* _Problem description_: Only an exact copy of the records, from the line with "- Forty fillers" through the last line, is wanted.
◆ ◆ ◆ ◆ ◆
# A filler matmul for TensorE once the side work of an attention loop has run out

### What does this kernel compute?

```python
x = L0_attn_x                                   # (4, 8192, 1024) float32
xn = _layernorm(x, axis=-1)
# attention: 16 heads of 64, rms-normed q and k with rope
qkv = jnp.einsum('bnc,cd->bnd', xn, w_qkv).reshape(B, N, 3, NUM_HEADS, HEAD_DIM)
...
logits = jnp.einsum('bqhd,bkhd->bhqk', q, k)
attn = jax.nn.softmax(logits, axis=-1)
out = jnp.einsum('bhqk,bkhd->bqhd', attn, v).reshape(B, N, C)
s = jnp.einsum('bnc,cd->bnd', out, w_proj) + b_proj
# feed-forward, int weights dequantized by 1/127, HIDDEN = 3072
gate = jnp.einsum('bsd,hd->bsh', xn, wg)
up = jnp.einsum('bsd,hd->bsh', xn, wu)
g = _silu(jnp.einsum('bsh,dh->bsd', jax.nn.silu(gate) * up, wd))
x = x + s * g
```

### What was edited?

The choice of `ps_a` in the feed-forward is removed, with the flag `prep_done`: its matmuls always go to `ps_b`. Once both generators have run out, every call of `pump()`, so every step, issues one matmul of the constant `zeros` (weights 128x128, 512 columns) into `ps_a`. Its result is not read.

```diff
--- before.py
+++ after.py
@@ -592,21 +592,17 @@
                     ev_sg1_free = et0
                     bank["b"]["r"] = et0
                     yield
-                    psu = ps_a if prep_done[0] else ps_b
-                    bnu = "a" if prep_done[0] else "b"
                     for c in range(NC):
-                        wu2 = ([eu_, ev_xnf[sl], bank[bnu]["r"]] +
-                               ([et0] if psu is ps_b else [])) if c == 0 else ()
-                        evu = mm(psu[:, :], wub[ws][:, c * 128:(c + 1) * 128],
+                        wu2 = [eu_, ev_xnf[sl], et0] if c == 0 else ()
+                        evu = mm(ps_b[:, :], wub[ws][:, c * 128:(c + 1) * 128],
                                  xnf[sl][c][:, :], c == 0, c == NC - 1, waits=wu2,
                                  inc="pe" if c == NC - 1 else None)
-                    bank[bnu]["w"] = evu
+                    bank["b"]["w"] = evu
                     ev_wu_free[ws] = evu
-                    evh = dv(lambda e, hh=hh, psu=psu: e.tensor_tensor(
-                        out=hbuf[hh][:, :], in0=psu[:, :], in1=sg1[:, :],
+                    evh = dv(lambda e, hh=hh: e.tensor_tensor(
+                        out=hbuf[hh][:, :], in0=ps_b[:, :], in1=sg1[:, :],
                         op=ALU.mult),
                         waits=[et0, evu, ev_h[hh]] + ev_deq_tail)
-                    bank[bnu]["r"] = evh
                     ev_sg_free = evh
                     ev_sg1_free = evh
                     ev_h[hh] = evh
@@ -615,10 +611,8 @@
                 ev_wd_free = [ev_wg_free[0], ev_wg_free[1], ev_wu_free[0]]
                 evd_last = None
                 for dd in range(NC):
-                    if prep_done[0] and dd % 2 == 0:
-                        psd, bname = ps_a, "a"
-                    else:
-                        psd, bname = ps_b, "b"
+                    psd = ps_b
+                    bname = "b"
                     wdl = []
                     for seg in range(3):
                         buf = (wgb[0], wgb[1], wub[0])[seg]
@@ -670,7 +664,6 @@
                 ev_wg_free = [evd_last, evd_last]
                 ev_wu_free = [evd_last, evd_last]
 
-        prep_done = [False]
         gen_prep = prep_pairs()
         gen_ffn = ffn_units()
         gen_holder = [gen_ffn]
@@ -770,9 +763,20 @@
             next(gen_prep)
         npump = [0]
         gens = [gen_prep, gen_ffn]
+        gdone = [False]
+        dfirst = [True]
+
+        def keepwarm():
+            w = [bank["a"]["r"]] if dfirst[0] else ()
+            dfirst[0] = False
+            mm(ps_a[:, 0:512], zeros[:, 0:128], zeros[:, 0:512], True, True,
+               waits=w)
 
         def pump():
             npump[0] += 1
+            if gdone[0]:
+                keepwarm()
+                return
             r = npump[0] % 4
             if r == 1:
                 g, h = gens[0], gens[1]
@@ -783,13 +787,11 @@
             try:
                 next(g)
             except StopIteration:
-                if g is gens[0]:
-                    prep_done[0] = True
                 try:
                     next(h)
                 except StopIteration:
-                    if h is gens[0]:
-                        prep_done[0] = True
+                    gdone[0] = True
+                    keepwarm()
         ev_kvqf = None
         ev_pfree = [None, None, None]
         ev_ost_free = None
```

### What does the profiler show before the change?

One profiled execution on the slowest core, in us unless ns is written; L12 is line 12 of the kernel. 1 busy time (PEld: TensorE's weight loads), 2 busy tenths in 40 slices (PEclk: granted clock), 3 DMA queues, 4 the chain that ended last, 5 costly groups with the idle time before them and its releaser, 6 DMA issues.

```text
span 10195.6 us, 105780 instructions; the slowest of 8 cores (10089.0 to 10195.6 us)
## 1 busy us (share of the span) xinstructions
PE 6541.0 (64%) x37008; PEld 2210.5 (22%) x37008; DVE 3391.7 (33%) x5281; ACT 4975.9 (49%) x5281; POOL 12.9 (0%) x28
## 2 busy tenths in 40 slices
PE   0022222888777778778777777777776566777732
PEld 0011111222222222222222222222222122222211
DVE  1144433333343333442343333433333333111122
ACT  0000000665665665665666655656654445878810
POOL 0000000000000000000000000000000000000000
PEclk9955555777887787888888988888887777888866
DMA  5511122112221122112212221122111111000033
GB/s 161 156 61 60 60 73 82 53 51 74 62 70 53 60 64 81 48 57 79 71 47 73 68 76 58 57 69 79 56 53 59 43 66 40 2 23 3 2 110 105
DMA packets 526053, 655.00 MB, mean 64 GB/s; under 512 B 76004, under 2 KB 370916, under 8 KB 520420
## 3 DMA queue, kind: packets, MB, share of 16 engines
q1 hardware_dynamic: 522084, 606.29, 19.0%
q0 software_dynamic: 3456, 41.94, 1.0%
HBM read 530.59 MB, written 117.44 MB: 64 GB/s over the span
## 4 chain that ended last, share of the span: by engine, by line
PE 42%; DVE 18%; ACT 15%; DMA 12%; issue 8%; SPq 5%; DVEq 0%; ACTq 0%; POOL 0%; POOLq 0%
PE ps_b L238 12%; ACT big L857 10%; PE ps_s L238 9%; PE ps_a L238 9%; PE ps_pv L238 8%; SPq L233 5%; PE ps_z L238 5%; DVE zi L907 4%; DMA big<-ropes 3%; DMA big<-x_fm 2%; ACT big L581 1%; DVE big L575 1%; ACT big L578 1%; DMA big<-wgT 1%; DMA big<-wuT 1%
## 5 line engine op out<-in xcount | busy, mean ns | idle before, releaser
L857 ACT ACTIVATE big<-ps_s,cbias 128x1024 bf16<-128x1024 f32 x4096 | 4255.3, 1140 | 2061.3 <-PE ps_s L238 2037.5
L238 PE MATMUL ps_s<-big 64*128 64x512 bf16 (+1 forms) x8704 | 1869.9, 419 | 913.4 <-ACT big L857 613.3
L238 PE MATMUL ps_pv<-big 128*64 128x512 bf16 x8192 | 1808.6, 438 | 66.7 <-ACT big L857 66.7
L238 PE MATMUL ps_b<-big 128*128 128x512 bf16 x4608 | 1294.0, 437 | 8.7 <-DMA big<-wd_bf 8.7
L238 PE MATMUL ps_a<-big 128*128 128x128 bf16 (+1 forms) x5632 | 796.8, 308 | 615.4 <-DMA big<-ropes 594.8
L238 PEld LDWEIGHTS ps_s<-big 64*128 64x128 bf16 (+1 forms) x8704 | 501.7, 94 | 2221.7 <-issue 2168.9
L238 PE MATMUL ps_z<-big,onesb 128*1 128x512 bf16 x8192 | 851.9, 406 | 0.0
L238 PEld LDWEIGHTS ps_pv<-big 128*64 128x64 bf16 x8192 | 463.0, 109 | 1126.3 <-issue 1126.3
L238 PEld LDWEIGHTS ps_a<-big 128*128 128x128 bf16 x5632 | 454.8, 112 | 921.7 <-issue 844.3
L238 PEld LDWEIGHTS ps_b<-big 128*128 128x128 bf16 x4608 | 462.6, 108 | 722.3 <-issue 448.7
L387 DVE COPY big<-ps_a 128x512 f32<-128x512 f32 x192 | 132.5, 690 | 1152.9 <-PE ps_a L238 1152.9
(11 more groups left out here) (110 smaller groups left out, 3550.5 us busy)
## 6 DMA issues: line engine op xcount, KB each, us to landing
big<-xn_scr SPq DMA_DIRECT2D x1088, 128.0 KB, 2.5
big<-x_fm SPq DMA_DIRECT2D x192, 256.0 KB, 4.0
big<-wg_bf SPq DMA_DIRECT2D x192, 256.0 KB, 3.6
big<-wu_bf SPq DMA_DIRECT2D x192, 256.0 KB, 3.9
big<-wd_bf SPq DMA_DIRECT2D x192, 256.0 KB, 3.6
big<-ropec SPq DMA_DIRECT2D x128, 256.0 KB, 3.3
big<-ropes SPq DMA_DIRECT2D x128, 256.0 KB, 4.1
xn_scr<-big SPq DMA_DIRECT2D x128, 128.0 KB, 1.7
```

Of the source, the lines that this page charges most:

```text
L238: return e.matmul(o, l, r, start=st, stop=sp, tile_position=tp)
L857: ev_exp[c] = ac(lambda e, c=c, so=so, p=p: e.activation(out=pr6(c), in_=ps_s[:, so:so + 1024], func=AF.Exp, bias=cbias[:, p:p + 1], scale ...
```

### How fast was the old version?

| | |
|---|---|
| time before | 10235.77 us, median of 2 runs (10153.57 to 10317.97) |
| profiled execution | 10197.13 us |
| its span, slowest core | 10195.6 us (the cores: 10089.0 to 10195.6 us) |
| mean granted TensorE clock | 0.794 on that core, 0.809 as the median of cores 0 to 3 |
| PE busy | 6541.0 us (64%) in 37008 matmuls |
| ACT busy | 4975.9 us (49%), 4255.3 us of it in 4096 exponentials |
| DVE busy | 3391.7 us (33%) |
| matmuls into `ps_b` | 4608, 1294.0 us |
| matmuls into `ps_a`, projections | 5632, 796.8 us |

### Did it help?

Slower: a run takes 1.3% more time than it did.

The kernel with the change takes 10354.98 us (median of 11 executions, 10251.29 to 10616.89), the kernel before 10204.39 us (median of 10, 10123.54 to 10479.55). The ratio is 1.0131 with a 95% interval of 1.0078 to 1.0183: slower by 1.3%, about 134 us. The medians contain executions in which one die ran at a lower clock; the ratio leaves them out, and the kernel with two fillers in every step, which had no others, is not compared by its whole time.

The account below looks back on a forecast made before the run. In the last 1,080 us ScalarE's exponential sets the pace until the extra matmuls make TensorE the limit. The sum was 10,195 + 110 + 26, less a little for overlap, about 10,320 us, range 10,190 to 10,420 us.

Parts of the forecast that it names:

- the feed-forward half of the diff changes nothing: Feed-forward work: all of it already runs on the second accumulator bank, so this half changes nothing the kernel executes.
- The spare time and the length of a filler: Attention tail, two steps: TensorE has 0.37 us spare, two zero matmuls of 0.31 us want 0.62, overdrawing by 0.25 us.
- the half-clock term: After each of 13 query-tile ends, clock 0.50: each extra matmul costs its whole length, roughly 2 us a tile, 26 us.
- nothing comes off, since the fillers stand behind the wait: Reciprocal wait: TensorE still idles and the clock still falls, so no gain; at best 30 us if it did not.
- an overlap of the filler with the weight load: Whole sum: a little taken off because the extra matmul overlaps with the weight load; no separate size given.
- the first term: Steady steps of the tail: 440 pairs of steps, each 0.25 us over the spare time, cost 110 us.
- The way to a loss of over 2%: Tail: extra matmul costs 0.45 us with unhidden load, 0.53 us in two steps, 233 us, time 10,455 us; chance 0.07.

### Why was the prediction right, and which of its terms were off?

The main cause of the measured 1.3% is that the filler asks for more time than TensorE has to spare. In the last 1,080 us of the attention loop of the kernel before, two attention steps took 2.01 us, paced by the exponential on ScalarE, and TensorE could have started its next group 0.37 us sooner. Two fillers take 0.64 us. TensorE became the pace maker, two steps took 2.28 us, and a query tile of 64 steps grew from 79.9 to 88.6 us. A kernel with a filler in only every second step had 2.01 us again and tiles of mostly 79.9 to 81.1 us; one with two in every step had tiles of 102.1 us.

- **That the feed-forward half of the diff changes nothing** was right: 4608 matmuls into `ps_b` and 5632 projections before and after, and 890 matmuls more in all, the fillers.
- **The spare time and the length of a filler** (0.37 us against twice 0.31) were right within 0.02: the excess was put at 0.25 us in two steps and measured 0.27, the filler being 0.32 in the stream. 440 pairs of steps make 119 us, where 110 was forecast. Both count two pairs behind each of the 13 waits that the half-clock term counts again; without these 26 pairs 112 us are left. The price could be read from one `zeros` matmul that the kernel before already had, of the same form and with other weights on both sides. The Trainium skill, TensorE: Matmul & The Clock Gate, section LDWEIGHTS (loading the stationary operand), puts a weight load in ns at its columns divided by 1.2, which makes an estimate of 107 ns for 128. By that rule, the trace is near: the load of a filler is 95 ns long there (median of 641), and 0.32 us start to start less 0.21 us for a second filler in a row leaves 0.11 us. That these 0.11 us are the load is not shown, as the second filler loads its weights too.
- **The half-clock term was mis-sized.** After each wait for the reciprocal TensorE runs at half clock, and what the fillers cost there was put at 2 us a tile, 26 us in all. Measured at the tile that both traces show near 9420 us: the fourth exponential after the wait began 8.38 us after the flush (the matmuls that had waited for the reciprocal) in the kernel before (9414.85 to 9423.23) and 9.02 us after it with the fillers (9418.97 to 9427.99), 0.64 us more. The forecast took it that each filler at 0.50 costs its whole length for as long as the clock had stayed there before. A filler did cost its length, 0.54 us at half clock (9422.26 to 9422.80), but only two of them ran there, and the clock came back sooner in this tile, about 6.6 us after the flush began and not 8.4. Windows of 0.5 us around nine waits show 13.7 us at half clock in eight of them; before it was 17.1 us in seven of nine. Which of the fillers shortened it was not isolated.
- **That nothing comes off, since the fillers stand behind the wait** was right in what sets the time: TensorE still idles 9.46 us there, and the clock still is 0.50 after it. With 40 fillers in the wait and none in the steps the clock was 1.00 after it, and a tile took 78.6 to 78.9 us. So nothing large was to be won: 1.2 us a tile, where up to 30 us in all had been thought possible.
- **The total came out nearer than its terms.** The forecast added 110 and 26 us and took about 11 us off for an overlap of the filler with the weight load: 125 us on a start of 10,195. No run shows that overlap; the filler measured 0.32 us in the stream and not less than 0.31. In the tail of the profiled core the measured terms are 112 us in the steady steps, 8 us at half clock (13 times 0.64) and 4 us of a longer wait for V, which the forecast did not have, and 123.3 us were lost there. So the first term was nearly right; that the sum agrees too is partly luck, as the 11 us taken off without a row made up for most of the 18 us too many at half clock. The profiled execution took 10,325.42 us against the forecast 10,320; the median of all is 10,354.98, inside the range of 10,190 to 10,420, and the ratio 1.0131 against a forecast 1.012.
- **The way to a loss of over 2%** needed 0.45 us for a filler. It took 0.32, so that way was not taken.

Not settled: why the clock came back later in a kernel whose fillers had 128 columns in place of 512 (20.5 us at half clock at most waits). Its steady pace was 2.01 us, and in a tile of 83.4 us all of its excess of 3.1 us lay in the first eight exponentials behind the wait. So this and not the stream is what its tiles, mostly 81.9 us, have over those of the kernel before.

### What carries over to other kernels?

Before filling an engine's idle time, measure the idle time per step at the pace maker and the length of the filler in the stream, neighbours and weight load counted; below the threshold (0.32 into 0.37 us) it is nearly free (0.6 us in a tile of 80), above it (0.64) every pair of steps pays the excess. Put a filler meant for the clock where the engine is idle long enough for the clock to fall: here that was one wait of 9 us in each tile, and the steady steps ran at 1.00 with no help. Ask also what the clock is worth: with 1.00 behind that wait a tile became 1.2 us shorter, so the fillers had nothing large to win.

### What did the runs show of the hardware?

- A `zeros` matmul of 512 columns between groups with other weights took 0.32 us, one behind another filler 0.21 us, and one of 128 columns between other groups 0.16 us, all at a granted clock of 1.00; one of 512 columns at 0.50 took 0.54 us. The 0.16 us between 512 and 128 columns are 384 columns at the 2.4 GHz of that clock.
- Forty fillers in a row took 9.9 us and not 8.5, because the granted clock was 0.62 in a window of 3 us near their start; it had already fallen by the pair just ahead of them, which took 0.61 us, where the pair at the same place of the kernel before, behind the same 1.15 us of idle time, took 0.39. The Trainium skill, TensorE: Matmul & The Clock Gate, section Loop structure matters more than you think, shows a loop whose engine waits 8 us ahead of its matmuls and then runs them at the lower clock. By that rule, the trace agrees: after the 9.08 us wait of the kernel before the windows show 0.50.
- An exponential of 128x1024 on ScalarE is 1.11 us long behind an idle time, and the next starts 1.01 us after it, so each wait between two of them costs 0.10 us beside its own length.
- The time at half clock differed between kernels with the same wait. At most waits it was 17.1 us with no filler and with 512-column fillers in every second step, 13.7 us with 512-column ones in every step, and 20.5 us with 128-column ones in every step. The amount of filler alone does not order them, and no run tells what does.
◆ ◆ ◆ ◆ ◆
* _Response for this exercise_:
- Forty fillers in a row took 9.9 us and not 8.5, because the granted clock was 0.62 in a window of 3 us near their start; it had already fallen by the pair just ahead of them, which took 0.61 us, where the pair at the same place of the kernel before, behind the same 1.15 us of idle time, took 0.39. The Trainium skill, TensorE: Matmul & The Clock Gate, section Loop structure matters more than you think, shows a loop whose engine waits 8 us ahead of its matmuls and then runs them at the lower clock. By that rule, the trace agrees: after the 9.08 us wait of the kernel before the windows show 0.50.
- An exponential of 128x1024 on ScalarE is 1.11 us long behind an idle time, and the next starts 1.01 us after it, so each wait between two of them costs 0.10 us beside its own length.
- The time at half clock differed between kernels with the same wait. At most waits it was 17.1 us with no filler and with 512-column fillers in every second step, 13.7 us with 512-column ones in every step, and 20.5 us with 128-column ones in every step. The amount of filler alone does not order them, and no run tells what does.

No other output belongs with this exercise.